Beta-blockers are not prescribed for many older patients who could benefit from their use after heart attacks, according to an article in the Aug. 19 issue of The Journal of the American Medical Association (JAMA). In fact, the study found that only half of 45,000 patients who were ideal candidates for the possibly life-prolonging treatment were prescribed beta-blockers when they were released from the hospital.

"Given that mortality after acute myocardial infarction is high in the elderly and that beta-blockers reduce mortality in this group, our findings reveal an ample opportunity to improve the care and outcomes for such patients," says Dr. Harlan M. Krumholz, assistant professor of medicine (cardiology) and epidemiology at the School of Medicine, who is also affiliated with the Yale-New Haven Hospital Center for Outcomes Research and Evaluation.

Krumholz and his colleagues examined a database of Medicare beneficiaries age 65 or older who had been discharged from the hospital after an acute myocardial infarction (sudden heart attack), a condition in which part of the heart muscle suddenly dies.

Anyone who has had such a heart attack is at increased risk to experience another in the first few years following his or her initial heart attack, explains Krumholz, adding that beta-blockers often reduce the risk of further damage to the heart muscle and thereby the risk of another, and potentially fatal, heart attack. In fact, the importance of beta-blockers as preventive therapy after acute myocardial infarction has been established in younger patients.

The latest study showed that elderly patients who received beta-blocker therapy at the time of discharge had a 14 percent lower risk of death at one year after discharge.

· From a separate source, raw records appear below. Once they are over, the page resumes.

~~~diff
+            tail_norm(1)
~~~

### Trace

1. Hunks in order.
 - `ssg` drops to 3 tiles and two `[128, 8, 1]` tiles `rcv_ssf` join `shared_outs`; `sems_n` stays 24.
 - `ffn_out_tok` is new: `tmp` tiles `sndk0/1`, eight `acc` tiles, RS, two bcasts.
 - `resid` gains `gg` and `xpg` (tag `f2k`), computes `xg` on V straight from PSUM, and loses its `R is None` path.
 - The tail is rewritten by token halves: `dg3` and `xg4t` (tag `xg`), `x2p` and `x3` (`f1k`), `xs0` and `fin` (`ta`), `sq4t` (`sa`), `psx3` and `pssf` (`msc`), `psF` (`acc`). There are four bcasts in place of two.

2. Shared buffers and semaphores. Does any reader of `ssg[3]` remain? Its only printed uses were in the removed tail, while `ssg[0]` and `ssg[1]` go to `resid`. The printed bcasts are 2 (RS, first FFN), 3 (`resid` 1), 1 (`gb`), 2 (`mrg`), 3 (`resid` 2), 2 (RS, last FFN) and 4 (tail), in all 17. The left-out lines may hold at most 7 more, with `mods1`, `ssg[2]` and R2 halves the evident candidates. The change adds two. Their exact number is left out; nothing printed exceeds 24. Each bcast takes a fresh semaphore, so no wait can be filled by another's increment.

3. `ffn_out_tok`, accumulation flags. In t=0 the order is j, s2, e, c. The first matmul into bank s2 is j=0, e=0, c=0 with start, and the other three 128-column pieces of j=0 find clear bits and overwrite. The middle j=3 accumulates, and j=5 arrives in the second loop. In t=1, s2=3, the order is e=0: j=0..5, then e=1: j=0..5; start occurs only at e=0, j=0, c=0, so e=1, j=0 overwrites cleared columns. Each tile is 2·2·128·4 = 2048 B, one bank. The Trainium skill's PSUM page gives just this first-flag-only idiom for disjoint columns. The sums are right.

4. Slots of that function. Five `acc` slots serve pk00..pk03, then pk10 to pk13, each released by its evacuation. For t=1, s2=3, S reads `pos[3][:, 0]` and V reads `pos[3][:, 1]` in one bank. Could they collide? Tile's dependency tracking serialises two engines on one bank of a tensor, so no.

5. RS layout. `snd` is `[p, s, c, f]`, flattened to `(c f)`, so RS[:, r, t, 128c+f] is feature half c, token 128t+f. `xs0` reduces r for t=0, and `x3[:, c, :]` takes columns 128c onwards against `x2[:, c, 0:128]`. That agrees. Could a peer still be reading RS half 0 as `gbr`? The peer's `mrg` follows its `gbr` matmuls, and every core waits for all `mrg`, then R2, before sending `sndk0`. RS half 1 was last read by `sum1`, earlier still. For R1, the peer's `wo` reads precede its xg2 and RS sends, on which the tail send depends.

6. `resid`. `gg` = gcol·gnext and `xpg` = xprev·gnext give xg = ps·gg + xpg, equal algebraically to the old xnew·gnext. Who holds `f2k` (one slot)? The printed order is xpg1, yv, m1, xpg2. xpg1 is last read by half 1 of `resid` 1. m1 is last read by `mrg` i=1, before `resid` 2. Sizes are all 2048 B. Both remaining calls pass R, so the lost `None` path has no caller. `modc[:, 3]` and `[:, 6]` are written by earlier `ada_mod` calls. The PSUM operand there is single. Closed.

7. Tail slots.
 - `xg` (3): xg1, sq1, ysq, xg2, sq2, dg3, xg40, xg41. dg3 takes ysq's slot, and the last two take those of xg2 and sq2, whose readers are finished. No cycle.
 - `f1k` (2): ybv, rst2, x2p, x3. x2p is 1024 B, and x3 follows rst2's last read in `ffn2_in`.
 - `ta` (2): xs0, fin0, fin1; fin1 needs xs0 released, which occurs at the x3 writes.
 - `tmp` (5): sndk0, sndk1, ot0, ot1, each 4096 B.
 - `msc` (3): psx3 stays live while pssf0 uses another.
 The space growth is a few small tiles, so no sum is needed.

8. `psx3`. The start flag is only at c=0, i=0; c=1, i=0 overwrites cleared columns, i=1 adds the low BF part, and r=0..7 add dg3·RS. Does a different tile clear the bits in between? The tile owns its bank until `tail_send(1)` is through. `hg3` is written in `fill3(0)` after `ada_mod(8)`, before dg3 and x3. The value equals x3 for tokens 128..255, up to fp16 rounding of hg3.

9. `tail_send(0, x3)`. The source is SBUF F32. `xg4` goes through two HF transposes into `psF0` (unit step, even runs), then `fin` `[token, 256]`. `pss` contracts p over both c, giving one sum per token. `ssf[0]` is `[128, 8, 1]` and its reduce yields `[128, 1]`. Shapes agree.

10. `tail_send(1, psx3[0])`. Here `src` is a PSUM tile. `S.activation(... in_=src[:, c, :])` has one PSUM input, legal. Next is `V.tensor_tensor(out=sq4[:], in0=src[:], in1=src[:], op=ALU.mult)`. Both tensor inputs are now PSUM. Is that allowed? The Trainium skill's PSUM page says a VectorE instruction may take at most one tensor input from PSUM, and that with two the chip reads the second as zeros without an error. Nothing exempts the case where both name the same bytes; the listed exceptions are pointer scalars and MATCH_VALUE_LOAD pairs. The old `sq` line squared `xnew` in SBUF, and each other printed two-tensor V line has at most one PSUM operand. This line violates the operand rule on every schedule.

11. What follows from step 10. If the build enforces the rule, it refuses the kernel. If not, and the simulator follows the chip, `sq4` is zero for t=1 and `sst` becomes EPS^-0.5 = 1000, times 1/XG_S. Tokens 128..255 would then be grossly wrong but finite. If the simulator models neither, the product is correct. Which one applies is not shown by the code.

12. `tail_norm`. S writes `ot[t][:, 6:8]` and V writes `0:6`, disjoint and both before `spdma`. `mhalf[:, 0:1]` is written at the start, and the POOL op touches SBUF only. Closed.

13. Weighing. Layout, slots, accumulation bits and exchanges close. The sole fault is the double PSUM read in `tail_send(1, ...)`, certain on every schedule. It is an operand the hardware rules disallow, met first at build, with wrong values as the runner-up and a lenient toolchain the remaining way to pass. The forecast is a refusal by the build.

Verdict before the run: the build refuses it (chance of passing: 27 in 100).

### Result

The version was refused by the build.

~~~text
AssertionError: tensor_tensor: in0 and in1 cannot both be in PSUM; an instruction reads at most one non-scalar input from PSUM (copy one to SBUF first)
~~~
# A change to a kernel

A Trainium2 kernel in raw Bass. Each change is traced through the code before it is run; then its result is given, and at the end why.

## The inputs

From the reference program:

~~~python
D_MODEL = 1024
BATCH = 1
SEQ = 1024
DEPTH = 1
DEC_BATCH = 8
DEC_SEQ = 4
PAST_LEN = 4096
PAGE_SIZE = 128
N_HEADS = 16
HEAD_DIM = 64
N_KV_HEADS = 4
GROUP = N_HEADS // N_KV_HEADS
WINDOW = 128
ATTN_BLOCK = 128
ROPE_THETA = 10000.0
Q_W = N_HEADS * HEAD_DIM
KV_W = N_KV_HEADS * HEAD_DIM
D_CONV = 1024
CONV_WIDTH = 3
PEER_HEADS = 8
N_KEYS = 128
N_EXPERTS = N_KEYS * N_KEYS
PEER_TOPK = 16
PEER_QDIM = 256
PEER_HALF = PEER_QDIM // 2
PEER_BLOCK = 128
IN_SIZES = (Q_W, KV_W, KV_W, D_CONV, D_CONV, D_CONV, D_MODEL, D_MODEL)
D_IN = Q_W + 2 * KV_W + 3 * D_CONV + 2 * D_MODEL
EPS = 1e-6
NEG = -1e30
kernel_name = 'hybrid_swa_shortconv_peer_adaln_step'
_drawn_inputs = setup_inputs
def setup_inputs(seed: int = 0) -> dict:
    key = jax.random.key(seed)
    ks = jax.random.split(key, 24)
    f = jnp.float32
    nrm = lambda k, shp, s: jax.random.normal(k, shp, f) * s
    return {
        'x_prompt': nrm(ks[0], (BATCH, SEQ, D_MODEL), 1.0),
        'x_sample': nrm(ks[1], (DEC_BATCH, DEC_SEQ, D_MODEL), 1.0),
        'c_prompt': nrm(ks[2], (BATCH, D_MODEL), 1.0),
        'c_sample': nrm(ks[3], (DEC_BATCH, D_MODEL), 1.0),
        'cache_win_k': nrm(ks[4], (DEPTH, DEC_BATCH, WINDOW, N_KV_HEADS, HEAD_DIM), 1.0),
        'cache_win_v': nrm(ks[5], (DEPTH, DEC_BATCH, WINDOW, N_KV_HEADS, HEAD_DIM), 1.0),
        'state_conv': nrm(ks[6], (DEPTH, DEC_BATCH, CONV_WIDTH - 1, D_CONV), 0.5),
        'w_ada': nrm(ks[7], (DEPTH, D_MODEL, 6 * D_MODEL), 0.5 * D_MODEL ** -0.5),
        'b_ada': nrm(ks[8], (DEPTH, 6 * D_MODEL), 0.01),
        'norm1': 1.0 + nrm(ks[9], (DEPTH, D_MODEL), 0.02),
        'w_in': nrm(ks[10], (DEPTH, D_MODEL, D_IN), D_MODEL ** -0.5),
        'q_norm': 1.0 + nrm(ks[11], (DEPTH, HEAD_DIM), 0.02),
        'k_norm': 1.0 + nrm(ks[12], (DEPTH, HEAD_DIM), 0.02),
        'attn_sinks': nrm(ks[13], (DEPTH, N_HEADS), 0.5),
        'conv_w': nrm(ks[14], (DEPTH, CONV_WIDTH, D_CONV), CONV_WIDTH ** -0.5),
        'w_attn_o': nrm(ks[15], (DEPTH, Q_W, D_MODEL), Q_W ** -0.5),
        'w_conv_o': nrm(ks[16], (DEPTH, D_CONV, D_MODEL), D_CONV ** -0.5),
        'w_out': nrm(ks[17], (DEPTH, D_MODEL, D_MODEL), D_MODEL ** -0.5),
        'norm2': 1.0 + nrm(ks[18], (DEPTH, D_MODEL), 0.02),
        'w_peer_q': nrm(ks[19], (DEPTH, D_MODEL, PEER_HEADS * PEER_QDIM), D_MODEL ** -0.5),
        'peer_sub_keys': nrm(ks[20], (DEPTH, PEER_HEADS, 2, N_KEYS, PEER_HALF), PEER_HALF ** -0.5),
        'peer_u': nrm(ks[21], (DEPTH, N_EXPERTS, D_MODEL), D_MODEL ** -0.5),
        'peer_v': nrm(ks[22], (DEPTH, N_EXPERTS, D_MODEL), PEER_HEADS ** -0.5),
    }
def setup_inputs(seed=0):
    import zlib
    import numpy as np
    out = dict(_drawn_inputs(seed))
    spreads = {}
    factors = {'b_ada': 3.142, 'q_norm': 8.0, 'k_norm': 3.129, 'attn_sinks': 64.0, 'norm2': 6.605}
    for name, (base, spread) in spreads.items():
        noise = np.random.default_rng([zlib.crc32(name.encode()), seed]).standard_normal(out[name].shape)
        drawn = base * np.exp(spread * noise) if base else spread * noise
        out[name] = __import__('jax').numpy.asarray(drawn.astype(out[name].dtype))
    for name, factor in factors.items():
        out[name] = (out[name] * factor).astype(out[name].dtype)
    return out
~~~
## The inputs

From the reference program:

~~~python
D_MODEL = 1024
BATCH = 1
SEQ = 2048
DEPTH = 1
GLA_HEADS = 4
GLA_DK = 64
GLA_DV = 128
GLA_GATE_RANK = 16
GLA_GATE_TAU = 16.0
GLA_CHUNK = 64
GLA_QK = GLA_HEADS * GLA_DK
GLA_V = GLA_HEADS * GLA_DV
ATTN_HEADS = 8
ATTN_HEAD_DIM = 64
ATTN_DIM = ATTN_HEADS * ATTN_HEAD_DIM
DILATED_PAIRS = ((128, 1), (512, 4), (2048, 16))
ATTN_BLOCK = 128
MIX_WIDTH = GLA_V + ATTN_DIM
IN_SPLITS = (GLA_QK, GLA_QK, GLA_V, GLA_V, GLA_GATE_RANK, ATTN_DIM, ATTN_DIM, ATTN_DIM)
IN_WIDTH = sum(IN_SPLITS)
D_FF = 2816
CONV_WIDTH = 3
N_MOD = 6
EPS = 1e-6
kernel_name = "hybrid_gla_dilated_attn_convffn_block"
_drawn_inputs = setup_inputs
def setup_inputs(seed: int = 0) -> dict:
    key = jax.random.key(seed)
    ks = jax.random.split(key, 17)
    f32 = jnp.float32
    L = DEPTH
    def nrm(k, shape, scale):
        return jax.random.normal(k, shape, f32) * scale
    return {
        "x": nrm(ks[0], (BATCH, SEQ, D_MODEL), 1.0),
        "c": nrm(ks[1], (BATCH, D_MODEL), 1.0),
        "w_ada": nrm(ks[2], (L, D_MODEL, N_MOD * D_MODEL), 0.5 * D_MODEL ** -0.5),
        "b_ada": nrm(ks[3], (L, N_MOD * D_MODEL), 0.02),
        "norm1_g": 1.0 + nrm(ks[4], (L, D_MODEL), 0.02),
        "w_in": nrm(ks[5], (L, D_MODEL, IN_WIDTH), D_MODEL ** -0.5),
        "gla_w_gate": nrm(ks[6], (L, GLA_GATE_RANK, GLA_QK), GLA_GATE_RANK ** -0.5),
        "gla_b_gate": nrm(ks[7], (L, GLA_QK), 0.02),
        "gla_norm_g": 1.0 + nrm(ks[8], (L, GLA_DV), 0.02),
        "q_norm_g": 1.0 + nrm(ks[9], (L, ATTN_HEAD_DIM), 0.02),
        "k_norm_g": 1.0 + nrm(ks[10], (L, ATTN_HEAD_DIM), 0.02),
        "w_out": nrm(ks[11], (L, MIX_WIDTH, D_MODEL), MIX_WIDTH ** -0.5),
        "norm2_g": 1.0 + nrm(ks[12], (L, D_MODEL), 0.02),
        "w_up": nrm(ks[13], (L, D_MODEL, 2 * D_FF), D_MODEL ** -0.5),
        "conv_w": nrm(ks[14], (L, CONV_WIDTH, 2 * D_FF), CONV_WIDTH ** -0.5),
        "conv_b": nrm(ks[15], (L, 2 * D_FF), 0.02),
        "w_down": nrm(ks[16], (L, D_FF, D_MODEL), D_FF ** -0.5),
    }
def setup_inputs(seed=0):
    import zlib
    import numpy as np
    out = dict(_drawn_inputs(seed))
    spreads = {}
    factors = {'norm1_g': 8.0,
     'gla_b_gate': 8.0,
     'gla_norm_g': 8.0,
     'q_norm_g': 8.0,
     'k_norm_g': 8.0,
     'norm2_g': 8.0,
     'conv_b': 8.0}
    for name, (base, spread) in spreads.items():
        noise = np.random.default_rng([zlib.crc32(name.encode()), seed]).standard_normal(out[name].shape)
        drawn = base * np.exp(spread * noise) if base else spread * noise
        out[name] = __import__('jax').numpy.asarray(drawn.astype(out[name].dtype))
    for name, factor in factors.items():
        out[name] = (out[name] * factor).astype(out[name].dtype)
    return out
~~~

The research also showed the influence of the hospital as an appropriate setting for beginning this preventative therapy, notes Krumholz. Of the patients who were not receiving beta-blocker therapy when admitted, 43.5 percent began the therapy upon or before being released from the hospital.

Specialists, as a whole, tended to be more likely to prescribe beta-blockers. "Patients admitted by cardiologists and internists were much more likely to be discharged receiving beta-blockers than those admitted by general or other types of physicians, demonstrating that opportunities for improvement are not equal among physician groups," the researchers report.

In addition to Krumholz, who is also with the medical school's department of epidemiology and public health and director of the Robert Wood Johnson Clinical Scholars program, researchers included Drs. Asefeh Heiat and Martha J. Radford of the Yale-New Haven Hospital Center for Outcomes Research and Evaluation; Jersey Chen of the cardiology section at the School of Medicine; Yun Wang of the Connecticut Peer Review Organization; and Dr. Thomas A. Marciniak of the Health Care Financing Administration in Baltimore.

The study was sponsored by the Health Care Financing Administration, Department of Health and Human Services, and was undertaken as part of the National Cooperative Cardiovascular Project. The analysis was supported in part by a grant from the Patrick and Catherine Weldon Donaghue Medical Research Foundation.